Andrew in Africa

Full immersion or sprinkling?

Getting wet at Winter Conference

I should have known it was trouble from the start.

The campsite in the Magaliesberg (a pretty rural area just north-west of Jo'burg) had a pool, and spanning it were three logs, each evenly spaced along the edge. All day, the logs sat there, beckoning people to showcase their balancing prowess. The blue waters ebbed benignly.

I already knew about these logs: we'd come out to the campsite a few week earlier to plan how to make use of the venues, and two of my fellow apprentices, Kylie and Kim both came to grief falling off the logs into the pool. I hadn't been sympathetic either, at the time.

But at the camp: with an audience, a bright winter sun, and giddy with self-confidence, I figured it was my time to shine. These logs were all about deceit.

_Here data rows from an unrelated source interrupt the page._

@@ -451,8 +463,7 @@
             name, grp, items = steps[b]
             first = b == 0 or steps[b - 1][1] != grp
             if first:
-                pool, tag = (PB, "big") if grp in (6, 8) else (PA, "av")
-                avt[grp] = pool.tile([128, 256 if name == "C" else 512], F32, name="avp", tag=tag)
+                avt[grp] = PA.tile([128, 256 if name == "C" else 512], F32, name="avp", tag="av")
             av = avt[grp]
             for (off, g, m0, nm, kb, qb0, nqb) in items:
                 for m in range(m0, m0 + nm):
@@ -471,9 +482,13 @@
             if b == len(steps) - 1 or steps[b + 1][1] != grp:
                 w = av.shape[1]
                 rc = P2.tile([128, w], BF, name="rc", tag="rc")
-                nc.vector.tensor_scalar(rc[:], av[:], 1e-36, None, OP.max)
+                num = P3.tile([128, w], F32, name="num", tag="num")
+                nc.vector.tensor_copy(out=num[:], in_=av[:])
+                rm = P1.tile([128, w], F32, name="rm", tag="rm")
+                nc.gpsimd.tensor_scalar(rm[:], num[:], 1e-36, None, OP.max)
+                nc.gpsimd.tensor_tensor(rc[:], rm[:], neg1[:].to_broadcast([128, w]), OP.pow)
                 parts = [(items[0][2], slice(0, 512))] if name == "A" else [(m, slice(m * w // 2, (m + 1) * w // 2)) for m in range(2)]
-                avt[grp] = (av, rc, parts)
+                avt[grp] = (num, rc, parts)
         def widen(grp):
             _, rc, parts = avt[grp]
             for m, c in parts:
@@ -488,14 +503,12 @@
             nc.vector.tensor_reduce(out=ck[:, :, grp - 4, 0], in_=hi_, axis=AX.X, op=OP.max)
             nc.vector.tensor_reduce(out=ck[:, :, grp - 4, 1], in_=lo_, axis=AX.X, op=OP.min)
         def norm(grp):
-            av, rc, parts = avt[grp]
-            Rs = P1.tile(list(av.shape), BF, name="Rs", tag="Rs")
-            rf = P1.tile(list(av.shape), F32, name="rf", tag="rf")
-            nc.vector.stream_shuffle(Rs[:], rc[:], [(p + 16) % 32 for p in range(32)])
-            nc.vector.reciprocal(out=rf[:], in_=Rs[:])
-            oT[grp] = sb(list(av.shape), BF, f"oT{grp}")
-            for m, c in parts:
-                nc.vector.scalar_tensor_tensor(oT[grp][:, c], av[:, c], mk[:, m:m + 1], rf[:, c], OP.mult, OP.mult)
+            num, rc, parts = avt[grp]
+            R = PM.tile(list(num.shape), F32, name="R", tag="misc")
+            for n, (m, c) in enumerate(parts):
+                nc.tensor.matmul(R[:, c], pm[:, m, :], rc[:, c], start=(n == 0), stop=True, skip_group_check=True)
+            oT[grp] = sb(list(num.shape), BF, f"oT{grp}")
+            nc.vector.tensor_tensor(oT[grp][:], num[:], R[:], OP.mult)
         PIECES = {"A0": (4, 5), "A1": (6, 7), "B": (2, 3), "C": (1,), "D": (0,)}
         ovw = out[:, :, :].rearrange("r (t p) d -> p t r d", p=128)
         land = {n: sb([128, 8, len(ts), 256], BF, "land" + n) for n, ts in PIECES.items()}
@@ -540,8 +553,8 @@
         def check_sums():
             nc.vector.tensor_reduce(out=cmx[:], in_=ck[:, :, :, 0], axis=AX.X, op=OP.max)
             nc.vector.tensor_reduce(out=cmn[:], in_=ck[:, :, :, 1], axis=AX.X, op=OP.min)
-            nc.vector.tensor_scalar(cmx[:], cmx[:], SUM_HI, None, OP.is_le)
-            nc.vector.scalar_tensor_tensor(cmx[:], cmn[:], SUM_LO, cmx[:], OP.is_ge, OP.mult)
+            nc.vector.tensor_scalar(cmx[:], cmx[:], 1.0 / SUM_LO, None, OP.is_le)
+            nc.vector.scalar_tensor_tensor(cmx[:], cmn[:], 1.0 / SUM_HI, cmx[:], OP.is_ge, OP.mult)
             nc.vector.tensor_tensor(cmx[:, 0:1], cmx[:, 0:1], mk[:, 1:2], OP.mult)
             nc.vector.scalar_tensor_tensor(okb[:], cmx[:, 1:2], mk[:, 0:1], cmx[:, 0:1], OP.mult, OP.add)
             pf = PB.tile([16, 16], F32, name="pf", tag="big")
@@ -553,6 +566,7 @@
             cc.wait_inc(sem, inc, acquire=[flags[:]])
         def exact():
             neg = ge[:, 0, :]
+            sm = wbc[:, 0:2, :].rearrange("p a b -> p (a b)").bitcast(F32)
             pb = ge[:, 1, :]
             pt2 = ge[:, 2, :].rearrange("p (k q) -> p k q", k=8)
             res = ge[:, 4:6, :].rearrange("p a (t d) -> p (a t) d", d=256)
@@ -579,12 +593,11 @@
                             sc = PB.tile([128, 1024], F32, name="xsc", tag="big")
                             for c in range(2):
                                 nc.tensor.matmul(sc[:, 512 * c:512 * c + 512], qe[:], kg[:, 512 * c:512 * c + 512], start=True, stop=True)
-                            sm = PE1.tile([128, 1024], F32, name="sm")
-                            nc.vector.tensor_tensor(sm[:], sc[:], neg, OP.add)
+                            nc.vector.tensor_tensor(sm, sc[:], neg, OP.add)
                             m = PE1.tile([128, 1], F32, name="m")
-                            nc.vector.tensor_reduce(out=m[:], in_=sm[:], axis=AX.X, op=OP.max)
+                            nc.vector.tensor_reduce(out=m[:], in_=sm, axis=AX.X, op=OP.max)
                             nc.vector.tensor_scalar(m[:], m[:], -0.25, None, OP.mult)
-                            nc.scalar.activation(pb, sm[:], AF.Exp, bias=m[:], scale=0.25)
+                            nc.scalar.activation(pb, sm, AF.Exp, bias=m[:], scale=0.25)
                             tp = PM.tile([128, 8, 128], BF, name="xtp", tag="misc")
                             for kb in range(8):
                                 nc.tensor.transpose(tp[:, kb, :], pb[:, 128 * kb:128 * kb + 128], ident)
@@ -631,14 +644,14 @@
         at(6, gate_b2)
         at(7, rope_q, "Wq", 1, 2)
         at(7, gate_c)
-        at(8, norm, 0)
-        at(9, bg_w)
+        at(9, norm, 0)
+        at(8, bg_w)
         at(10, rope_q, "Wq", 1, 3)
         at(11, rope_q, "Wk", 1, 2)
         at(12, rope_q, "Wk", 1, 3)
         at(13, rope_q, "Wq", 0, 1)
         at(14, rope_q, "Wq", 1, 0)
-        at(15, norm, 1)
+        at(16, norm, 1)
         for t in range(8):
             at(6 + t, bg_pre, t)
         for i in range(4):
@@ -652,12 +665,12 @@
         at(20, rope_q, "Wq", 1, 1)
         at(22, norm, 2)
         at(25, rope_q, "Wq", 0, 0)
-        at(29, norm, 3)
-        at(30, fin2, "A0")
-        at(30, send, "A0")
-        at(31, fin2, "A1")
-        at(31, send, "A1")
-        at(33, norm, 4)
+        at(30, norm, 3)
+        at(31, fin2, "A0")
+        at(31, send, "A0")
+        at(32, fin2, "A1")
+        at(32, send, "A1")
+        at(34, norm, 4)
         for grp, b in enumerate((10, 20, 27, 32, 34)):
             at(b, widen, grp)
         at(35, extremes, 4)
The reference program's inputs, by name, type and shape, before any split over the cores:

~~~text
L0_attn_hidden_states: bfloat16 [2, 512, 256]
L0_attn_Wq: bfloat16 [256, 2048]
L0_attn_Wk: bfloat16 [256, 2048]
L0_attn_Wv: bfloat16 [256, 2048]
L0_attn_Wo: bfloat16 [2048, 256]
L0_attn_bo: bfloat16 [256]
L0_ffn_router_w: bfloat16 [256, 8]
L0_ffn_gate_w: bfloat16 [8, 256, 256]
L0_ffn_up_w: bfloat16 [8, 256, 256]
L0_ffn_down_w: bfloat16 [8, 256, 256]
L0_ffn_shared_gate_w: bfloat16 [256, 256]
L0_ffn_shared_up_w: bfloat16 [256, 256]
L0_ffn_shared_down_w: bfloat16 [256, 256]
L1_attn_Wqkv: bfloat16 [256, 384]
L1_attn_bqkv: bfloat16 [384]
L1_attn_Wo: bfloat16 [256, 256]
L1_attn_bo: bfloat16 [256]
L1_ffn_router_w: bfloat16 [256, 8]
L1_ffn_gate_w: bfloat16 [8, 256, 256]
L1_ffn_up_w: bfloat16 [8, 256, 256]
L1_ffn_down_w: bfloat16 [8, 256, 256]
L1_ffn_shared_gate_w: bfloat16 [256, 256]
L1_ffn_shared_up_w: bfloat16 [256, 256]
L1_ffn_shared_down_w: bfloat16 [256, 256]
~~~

The span was maybe eight metres across over the water, and the first two or three were a piece of cake. But by the fourth metre, things started going wrong. The log started to shake, gradually at first, then outrageously. I knew the key was not to stop, so I tried a few more unsteady steps, but it was to no avail. I was gone.

Winter Conference 2008

The water was much, much colder than I'd expected. I should have known, really, considering the low-single figure morning temperatures, but I completely underestimated it. It was like knives, or that feeling of touching a metal telegraph pole on the coldest of winter days.

But I recovered. I went on to run a couple of seminars: one on sexuality for the gents, and one on interpreting film as a Christian. In fact, my encounter with the pool is really a poor lead-in to recounting our Winter Conference. It was a raging success: something like 55 students attended, and we spent three incredibly full days exploring the Scriptures on the topic of the cross.

Camp held plenty of amazing moments for me: in our main sessions we heard the testimonies of many of the students I've been working with for the past eighteen months, and hearing that I'd actually been able to play a key role in the spiritual growth of some of the guys was profoundly inspiring.

One man, Patrick, a biochemistry student from Gabon in central Africa, told of being introduced to Focus by his lecturer, a good friend of our, and then unfolded his spiritual journey: the frustration in Libreville, then a scholarship to France falling through, and finally ending up in Johannesburg where he met Christ. Through his ministry, something like ten of his friends have become connected to Focus and our church.

Or another young woman, Lelethu, a first-year from the Eastern Cape province, talked about coming to faith in a small town where being a young person and a Christian was unthinkable, but then coming to Jo'burg and finding a whole community of Christian peers who have become a new family to her.

And so it went, story after story of God in action.

Waiting for the train at Jeppe Station.

The evening service is back

Airtime, our evening service, returned after the holidays - because the congregation is ninety percent students we take a break when they return home - and I preached the first week, on the Christian's response to and role in renewing the culture, from Isaiah 60. I found the whole thing pretty challenging, and I still get a pretty serious case of nerves every time that I preach (some, no doubt, as a result of a desire to preach clearly and faithfully, and some from the less admirable desire to look good and be the next Tim Keller.)

I'm growing as a teacher, but the more I learn about biblical teaching and doing it well - in a way that really illuminates the Scriptures for your hearers - the more difficult I find it.

The entrance to Jeppe Railway Station.

Thembalethu

Thembalethu continues to challenge and stretch me. I've found the ministry more difficult lately. Homeless youth are a difficult group to have heaps of glowing success stories with: their situations rise from deep-rooted and multifaceted, from dysfunctional families as well as some of the giants that face South African society, like massive unemployment and HIV/Aids. Thembalethu as an NGO is still young, and we're still working out what we need to be doing, and how to do it. Sometimes I feel that we're making progress structurally, and sometimes I'm less convinced.

But there's been some exciting developments in the last few weeks: we now have a nurse coming weekly to help with medical issues, and we've deepened our partnership with an evangelistic ministry called Sports in Action. We've formed a football team, Thembalethu Stars FC, and Sports in Action is providing resources and has been organising fixtures -- this Sunday the Stars will be playing in Brits, a town in the North West.

But the streets of Jo'burg are always stalked by tragedy. I just got back from the mortuary this afternoon - one of the homeless guys was murdered in the early hours of Saturday morning, but only today did someone come forward who knew his family. We found the investigating officer at the police station, and headed over to the mortuary to identify his body. We needed to get there quickly, so that we could get some breathing space for his family to get here from the Free State before the state gave him a pauper's burial. We got there too late to formally identify him today - we'll formalise it tomorrow - but we did see a picture of his body, his stab wounds obvious. His name was Lucky.

We stepped out of the mortuary afterwards into the afternoon light and prayed there on the street. Sometimes I find it hard to know where God is in this city, but the cool breeze and the radiant blue sky reminded me that he is still there, and that he is still good, despite all the contradictions.